| Task description |
Read the data line by line and say how many lines contain the string "winT", giving the number alone.

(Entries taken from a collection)
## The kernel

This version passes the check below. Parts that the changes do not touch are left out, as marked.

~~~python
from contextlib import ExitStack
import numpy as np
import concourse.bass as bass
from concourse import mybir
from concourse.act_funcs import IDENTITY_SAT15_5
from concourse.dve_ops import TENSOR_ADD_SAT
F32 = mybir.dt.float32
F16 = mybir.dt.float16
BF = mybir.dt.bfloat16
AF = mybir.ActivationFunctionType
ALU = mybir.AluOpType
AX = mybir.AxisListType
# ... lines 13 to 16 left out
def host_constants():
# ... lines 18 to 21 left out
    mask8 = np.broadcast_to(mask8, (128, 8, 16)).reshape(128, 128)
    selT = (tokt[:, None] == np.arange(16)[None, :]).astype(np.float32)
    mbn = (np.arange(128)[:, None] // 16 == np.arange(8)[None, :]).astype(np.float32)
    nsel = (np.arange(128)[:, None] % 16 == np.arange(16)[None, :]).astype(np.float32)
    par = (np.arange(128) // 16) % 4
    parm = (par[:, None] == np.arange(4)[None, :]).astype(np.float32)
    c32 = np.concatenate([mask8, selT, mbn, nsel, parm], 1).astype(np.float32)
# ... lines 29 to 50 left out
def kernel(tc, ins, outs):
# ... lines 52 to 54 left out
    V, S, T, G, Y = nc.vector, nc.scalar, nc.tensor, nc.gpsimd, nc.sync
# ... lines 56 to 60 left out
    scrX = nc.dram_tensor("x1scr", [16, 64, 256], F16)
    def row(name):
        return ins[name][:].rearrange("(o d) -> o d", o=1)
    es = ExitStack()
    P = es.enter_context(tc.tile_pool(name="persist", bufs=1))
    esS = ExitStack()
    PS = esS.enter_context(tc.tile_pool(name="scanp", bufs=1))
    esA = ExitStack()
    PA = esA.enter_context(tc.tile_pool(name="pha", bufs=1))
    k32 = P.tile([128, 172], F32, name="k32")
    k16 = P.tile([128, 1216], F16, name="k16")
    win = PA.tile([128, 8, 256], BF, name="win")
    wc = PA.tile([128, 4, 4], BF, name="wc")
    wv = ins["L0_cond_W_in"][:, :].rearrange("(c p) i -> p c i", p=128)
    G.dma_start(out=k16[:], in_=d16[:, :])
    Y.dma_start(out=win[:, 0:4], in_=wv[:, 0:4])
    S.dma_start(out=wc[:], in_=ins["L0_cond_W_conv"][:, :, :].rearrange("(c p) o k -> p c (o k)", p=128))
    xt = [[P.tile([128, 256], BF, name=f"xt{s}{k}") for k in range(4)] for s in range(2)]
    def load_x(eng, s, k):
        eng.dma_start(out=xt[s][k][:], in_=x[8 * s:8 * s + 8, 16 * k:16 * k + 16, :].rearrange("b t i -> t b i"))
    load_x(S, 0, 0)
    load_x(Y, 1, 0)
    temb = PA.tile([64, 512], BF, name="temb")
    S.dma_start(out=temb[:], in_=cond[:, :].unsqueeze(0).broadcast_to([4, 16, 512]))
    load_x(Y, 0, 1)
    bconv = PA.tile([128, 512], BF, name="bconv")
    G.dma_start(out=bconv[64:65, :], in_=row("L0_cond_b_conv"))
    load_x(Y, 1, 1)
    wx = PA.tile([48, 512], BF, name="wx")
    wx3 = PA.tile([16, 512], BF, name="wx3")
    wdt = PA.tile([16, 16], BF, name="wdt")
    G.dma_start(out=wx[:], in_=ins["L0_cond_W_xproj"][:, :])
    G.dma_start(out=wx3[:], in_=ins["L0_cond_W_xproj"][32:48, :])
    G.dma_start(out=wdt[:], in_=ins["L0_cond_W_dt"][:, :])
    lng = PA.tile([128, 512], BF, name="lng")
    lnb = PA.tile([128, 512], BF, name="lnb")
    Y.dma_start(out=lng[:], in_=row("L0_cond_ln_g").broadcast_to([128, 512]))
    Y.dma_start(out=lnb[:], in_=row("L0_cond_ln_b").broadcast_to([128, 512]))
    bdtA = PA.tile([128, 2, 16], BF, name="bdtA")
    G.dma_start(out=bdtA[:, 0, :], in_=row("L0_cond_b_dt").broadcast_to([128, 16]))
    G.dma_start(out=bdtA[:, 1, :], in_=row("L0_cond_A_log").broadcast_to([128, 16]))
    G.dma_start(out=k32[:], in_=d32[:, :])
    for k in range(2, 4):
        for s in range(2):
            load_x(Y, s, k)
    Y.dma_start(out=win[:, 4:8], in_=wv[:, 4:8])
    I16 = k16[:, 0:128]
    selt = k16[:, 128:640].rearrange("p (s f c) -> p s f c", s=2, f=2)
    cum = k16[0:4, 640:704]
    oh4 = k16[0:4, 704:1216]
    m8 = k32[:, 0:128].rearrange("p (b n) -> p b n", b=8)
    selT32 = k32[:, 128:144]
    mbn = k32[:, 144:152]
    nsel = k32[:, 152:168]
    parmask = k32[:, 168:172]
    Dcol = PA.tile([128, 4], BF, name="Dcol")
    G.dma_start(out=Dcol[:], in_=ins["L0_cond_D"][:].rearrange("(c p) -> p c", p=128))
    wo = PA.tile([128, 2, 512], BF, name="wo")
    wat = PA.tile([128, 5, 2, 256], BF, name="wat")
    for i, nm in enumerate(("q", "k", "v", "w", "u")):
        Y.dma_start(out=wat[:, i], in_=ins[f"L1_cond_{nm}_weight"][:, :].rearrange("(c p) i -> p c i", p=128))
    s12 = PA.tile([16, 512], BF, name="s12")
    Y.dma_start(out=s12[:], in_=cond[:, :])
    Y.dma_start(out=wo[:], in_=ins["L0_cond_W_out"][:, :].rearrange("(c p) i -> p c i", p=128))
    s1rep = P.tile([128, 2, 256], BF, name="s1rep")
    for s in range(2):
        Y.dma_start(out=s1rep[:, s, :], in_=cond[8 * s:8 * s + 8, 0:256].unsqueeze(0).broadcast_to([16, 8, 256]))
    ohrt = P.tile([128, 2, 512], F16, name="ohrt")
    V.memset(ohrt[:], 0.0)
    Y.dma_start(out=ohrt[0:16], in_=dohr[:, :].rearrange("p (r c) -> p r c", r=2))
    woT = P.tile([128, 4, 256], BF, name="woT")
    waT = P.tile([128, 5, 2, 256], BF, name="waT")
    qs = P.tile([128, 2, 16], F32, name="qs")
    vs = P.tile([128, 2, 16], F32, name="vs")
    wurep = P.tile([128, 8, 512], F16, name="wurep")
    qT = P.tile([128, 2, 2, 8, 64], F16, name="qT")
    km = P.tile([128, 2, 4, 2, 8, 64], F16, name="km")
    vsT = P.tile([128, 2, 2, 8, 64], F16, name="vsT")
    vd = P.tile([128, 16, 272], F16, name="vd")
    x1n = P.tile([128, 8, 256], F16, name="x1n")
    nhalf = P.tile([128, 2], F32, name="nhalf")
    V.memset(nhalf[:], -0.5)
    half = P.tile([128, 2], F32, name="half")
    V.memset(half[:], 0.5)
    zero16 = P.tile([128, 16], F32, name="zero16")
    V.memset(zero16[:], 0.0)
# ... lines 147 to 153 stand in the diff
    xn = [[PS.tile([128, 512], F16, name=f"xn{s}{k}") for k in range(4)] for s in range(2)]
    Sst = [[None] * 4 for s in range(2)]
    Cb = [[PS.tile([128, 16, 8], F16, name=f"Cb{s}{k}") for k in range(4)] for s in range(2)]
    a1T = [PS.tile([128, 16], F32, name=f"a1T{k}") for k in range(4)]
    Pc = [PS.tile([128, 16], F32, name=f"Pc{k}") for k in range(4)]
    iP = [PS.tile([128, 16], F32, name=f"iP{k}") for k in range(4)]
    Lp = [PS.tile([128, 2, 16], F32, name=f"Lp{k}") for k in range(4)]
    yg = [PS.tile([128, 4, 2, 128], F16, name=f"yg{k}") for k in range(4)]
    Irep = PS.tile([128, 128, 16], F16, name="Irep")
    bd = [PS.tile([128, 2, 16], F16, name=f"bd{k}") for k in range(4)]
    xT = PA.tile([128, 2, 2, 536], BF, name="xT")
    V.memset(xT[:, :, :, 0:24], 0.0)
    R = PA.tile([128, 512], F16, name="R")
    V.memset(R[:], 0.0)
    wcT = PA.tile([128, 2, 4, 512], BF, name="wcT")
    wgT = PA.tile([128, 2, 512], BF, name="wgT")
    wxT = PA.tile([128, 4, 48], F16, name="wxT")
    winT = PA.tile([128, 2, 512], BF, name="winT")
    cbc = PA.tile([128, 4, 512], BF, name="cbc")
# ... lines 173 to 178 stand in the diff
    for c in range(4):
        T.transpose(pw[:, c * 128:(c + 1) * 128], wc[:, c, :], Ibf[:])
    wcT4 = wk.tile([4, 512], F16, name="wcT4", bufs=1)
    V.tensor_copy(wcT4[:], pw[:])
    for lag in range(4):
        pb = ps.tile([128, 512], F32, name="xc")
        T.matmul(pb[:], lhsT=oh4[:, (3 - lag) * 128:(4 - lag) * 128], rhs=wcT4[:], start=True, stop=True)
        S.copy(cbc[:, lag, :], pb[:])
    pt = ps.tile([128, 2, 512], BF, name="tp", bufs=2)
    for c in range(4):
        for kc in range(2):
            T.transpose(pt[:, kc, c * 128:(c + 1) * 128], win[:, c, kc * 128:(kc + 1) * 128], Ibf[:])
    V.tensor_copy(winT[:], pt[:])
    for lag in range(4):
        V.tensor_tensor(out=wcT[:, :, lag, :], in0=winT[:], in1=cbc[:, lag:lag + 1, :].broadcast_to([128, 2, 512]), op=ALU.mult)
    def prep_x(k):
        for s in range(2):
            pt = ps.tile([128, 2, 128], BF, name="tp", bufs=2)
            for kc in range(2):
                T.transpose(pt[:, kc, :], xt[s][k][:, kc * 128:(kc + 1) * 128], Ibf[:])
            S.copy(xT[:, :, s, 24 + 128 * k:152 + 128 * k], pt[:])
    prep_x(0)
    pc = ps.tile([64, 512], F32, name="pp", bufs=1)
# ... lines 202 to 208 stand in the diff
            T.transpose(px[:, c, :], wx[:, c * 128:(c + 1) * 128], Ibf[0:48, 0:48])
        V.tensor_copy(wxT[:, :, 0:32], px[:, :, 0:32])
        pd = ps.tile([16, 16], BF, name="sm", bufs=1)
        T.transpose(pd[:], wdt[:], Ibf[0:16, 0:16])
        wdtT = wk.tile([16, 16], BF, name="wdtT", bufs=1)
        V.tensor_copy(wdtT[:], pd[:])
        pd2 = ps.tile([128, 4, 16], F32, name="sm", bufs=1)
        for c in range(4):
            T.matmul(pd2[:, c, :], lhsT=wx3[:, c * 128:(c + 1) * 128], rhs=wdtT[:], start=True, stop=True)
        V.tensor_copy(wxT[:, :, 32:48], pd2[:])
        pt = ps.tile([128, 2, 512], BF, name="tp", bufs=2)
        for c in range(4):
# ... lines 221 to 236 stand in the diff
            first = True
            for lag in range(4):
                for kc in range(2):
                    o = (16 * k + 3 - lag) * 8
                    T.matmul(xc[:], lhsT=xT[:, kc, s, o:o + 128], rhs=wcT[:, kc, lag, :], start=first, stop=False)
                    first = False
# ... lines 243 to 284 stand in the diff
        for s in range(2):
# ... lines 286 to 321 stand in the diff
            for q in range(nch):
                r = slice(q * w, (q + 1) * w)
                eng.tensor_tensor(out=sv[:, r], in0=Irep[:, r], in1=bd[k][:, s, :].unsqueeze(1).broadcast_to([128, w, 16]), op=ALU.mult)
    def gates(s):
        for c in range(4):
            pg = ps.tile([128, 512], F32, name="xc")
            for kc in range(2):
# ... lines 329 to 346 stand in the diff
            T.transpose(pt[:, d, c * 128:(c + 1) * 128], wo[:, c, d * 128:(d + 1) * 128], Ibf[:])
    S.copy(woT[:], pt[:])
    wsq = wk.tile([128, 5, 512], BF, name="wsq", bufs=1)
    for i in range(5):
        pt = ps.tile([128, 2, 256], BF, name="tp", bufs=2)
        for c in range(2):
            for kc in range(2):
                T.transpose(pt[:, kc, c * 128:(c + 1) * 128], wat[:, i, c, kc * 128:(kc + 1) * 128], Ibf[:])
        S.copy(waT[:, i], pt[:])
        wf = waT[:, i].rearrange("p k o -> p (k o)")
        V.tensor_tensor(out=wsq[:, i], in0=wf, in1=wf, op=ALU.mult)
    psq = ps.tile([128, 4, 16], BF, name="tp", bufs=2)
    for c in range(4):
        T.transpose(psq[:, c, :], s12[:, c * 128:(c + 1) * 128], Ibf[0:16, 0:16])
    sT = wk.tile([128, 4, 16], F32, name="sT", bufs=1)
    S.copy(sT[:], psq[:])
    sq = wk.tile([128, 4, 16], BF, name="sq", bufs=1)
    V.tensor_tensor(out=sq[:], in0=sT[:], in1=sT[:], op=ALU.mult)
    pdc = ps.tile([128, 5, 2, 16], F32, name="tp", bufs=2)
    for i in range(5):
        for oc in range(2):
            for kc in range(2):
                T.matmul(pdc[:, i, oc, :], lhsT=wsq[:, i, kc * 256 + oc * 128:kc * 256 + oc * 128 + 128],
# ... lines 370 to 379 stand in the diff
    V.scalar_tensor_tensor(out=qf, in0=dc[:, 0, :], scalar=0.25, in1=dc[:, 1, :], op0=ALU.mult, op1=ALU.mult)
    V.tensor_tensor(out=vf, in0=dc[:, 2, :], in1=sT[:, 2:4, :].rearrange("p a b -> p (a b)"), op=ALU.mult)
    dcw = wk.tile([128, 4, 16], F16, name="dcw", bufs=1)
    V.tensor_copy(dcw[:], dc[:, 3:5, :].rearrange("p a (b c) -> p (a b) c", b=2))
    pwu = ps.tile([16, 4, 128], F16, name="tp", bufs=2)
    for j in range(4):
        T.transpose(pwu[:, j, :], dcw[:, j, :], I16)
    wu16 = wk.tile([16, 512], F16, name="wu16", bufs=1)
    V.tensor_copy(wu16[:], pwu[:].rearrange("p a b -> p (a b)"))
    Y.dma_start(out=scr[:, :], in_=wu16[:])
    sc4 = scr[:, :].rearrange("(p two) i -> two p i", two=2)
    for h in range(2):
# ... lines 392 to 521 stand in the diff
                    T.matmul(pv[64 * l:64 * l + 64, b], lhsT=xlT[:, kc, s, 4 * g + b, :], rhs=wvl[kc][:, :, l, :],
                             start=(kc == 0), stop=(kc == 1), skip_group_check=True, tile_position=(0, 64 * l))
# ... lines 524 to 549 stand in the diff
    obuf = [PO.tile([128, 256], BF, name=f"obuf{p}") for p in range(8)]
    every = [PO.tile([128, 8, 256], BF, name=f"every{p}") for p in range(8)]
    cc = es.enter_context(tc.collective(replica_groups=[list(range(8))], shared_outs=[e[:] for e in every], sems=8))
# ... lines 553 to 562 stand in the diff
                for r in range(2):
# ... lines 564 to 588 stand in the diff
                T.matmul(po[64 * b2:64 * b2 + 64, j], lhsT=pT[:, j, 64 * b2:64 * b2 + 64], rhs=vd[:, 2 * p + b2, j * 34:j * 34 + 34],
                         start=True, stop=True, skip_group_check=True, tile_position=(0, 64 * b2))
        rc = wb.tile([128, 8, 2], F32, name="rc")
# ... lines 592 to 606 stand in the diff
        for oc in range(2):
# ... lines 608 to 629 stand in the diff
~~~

| Task output |
3